App Store policy prevents you from using a competing payment processor or makes it extremely awkward to do so, so competition is squashed.

sure you could design your own competing ecosystem from scratch, but that would take billions in capital, and is completely out of reach of even the largest app developers (besides those that are trying to establish similar monopolies).

a principled boycott of Apple appears unlikely to get off the ground.

now Apple won’t send the canonical men with guns to your house if you refuse to pay: they don’t have to! they deduct their cut before they pay you! so no force is involved and it’s entirely okay, right? bleurgh.

I mean, I can understand the voluntary/nonvoluntary distinction not mattering to you, but surely you can see that there is a distinction there? I don’t have to participate in Apple’s market or buy their phones.

Considering the sheer number of companies that you need to interact with that are switching to this model, not really.

All phone companies do this and you can’t honestly opt out of cell phones these days.

I mean on a factual level I think you’re wrong here, I have a flip phone and many Android phones allow you to install whatever apps you want from whatever source.

But setting that aside, and reiterating that I can understand why this distinction isn’t important to you especially given the huge startup costs, do you really not see a distinction between the case where you won’t go to jail if you use an alternative and one where you will?

To some minor extent? But like that’s just one example. Not even the best one.

But to give a better example of why I don’t sees meaningful distinction between taxes and private companies providing services that are necessary: You would die if you could not eat food, and that is pretty much impossible for the average person to acquire without paying for it in any practical way. Dying is very equivalent to legal ramifications from not paying taxes.

Maybe you can live without a phone (although you cannot get a job without phone service or a address in most cases, and those do need money, so I think that’s super debatable) but there’s plenty of other things you need to survive that you do have to pay more for, and why aren’t those just as coercive?

The distinction here is not whether you can forgo the service altogether, but whether you can use or create an alternative without risking imprisonment.

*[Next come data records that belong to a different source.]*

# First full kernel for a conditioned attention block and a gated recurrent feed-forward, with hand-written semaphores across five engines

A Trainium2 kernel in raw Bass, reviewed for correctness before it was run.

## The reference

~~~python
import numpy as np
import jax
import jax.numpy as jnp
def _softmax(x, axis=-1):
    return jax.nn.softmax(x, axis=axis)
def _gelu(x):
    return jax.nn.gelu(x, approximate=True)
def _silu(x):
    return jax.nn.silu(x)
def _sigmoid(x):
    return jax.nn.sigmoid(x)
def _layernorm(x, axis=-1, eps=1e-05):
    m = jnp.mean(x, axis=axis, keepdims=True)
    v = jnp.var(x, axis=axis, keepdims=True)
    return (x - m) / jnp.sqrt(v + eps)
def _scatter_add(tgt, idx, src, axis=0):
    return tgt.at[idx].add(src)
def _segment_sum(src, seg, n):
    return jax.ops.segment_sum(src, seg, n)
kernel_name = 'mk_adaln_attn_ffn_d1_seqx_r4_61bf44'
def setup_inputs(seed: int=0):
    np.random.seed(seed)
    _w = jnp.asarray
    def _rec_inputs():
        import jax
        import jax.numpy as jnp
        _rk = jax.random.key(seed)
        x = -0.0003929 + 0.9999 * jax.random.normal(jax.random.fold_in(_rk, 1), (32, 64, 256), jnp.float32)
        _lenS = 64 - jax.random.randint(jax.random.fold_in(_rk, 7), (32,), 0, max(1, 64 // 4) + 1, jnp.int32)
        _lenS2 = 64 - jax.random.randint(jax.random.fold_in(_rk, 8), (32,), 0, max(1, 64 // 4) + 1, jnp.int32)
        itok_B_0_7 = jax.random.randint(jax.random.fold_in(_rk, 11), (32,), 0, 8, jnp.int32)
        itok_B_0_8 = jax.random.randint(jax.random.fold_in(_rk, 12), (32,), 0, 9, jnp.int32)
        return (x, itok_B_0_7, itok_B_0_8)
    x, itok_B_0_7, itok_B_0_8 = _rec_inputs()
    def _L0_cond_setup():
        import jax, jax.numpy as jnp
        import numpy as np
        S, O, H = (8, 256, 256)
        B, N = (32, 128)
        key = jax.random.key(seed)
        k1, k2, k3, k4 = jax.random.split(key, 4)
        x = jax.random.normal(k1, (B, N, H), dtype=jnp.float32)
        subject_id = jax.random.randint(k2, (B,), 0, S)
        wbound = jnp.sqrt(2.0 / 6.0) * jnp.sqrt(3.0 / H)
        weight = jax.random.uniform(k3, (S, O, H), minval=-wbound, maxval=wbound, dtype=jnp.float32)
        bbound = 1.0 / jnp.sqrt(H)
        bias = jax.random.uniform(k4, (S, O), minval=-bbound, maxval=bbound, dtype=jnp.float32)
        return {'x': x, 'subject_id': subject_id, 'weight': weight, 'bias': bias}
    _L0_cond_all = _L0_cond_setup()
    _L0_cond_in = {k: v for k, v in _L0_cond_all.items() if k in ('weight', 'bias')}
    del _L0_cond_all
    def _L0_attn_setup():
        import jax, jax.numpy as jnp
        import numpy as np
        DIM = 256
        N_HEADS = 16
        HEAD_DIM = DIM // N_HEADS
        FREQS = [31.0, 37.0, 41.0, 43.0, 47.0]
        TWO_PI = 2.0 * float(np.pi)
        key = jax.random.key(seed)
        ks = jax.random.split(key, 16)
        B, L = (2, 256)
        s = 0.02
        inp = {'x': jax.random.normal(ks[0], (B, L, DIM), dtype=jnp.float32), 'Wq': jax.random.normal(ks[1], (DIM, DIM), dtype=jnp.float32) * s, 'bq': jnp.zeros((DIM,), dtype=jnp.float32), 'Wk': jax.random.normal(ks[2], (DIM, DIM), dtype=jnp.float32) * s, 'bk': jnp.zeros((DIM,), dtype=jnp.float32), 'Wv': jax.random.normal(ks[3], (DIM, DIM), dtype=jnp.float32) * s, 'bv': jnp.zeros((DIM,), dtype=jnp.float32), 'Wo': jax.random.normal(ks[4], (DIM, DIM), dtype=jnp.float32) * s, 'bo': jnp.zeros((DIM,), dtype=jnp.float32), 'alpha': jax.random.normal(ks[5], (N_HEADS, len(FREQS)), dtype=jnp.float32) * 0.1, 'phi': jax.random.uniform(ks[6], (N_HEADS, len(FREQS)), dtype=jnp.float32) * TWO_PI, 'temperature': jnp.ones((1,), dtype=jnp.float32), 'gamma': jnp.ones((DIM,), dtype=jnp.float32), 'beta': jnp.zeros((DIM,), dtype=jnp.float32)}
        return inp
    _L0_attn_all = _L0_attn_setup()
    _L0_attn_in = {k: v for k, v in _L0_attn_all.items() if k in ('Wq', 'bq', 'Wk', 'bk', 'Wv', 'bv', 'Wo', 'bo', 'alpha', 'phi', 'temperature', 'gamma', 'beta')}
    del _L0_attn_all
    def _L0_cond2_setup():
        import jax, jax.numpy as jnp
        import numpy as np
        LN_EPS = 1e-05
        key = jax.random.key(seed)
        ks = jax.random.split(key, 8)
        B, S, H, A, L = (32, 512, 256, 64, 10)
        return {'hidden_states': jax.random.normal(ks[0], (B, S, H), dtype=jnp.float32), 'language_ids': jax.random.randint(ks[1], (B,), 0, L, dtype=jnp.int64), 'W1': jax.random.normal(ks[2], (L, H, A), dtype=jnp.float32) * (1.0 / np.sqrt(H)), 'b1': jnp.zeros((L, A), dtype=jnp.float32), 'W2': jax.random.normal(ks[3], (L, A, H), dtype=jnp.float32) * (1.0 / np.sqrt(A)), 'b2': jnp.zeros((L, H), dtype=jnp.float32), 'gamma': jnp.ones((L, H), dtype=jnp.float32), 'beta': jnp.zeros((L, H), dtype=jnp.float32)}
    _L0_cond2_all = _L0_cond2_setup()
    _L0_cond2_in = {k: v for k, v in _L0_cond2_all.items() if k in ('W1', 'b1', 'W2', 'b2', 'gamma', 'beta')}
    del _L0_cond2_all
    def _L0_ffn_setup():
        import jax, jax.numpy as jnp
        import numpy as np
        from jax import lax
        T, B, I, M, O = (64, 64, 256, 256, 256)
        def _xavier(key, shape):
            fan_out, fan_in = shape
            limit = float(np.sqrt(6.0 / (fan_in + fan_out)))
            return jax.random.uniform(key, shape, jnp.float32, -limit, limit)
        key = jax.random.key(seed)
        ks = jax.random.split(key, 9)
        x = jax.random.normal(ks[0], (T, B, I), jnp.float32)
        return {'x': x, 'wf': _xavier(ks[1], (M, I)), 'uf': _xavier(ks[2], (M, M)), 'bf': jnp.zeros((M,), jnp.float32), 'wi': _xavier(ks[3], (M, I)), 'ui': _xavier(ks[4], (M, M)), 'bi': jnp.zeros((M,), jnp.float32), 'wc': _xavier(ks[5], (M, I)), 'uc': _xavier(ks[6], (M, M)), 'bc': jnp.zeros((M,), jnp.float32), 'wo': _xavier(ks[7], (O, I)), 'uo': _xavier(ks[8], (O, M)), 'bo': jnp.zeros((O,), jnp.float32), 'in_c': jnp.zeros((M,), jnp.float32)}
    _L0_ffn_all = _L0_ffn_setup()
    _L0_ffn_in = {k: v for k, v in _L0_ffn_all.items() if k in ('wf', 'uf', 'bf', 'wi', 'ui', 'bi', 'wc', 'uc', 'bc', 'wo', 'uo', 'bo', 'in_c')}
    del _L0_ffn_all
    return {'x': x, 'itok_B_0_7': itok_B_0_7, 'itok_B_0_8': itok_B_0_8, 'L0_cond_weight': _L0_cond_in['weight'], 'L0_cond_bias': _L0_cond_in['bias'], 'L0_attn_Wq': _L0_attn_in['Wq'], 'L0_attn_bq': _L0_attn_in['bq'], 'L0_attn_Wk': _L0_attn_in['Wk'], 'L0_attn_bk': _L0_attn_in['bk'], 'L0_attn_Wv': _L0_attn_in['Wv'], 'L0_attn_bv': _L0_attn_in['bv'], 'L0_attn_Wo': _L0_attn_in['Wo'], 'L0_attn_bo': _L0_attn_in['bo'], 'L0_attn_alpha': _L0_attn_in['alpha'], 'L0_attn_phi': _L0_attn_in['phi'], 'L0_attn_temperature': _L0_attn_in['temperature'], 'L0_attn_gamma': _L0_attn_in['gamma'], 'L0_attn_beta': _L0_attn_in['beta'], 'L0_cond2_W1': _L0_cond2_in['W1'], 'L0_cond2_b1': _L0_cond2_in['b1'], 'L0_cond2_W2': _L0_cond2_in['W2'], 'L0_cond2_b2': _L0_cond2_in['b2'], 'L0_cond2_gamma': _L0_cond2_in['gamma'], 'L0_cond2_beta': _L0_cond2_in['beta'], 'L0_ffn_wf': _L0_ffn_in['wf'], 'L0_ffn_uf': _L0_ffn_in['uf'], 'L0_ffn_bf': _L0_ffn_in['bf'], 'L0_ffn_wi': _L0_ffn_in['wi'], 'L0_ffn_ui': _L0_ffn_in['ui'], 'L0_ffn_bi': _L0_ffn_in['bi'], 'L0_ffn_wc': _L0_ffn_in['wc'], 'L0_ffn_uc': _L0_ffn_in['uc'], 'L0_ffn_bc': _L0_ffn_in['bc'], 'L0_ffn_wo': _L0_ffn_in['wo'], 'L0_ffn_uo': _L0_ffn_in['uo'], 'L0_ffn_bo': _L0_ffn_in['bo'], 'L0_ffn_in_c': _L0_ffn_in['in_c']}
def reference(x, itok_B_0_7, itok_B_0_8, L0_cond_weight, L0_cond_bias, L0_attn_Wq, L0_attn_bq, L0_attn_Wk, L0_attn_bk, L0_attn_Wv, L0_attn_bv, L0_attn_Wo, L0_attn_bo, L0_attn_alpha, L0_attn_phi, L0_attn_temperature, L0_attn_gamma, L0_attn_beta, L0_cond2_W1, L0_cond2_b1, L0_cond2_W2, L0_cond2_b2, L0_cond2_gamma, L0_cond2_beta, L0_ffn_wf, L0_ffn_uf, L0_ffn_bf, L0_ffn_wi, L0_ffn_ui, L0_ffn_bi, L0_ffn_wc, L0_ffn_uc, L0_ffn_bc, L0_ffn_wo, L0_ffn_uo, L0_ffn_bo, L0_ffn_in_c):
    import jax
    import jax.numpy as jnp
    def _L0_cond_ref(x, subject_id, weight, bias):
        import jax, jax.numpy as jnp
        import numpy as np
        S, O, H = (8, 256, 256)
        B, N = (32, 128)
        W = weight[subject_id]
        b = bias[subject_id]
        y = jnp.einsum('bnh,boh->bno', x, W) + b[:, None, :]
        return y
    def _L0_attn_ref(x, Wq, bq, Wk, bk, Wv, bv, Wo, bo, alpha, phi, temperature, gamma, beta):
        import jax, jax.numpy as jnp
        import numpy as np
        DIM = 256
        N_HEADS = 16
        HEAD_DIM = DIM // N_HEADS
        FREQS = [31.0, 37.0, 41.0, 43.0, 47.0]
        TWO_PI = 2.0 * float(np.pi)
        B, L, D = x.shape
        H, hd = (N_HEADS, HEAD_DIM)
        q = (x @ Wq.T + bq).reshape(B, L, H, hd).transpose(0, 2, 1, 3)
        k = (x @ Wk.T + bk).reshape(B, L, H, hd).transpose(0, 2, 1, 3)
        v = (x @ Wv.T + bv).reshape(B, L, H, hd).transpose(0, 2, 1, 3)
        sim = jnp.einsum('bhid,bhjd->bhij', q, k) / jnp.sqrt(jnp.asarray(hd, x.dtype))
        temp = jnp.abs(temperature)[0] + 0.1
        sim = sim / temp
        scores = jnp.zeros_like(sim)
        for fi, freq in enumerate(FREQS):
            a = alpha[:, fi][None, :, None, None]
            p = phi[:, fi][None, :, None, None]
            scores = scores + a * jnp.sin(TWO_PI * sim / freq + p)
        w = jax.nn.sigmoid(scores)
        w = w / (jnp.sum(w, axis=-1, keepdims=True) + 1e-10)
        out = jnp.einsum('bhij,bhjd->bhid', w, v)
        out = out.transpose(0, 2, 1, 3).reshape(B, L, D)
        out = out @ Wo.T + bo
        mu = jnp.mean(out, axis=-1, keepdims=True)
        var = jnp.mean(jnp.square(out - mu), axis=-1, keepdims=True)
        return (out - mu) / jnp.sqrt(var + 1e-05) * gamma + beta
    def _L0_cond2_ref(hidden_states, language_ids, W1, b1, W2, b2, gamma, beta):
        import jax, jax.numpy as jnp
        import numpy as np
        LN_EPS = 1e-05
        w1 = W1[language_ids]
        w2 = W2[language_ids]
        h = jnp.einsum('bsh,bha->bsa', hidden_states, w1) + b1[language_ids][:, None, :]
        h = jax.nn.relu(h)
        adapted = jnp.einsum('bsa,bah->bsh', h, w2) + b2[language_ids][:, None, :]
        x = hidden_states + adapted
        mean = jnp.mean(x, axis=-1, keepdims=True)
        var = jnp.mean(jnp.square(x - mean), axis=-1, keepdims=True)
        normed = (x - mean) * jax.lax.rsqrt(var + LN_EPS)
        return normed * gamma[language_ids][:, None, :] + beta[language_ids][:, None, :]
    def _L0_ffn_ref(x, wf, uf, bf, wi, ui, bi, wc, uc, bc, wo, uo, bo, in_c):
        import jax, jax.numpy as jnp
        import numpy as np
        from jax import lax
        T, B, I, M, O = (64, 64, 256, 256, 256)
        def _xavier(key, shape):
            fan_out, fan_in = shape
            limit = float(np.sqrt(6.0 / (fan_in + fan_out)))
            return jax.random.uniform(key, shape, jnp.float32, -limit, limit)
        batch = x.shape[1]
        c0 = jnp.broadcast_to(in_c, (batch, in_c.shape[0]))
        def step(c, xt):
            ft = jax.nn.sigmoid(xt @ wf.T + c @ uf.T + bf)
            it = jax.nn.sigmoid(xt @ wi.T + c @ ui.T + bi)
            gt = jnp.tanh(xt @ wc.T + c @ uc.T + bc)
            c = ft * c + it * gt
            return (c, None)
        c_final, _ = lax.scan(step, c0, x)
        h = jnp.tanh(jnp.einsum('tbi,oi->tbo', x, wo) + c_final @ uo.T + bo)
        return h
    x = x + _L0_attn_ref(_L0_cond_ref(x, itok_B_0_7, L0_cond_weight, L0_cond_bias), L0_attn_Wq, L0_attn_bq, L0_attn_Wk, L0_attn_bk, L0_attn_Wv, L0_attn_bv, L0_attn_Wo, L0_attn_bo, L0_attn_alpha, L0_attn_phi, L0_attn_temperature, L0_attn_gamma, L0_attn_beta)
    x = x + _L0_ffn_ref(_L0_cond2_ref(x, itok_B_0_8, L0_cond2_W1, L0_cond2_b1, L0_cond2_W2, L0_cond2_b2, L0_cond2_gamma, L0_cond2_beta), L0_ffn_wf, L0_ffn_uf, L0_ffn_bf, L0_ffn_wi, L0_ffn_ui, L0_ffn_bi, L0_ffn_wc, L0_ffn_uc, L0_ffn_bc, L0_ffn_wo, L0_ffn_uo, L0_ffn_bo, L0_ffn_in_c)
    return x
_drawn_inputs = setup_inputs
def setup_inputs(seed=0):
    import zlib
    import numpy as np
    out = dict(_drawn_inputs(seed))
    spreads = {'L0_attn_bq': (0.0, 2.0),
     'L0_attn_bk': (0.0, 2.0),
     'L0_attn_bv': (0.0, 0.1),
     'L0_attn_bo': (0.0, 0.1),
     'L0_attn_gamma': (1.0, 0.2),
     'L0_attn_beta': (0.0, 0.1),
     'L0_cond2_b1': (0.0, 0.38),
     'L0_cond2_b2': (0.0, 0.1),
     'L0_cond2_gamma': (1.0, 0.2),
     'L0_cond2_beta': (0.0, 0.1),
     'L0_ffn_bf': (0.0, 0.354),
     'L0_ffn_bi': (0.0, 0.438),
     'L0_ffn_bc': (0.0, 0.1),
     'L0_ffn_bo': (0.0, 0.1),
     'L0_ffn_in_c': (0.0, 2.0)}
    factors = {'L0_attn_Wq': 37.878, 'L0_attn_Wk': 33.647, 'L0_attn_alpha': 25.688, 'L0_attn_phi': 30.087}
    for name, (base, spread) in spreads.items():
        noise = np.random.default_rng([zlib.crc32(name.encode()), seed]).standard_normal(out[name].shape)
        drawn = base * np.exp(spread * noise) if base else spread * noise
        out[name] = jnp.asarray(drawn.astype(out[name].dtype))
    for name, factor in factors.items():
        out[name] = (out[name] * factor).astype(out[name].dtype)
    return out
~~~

I can go to Walmart, or Target, or plant in my yard to get food. I can’t set up my own home market and not pay income tax on what I make.

Again, it’s a reasonable stance to say that this difference doesn’t actually matter that much. Especially in cases where creating an alternative is impossible due to lack of resources and no meaningful alternatives already exist. But I still think there is a difference between “you can’t choose differently because you don’t have the resources to set up a different choice” and “you can’t choose differently because if you do you will go to jail”, even if that difference is often irrelevant to any given political analysis.

Also, intellectual property monopolies etc. are helping a lot of those rentseekers. The costs of creating alternatives are artificially high because the companies can send PoliceMob to hunt down those who don’t respect patents and other such silly things.

And telecoms in most western countries are incredibly regulated with excessive barriers to entry; Romania has some of the best internet in the world thanks to its anarchistic origins and Somalia seems to have way more competition (and probably better customer experience too) in telecoms than the US. If it was easy enough, you would most likely have a free-as-in-speech alternative for your phone service. It might not have the same UX as corp alternatives that can extract maximum money to maintain their services (eg. a macbook is a lot easier to deal with than a custom linux laptop), but I’d be highly surprised if it didn’t exist.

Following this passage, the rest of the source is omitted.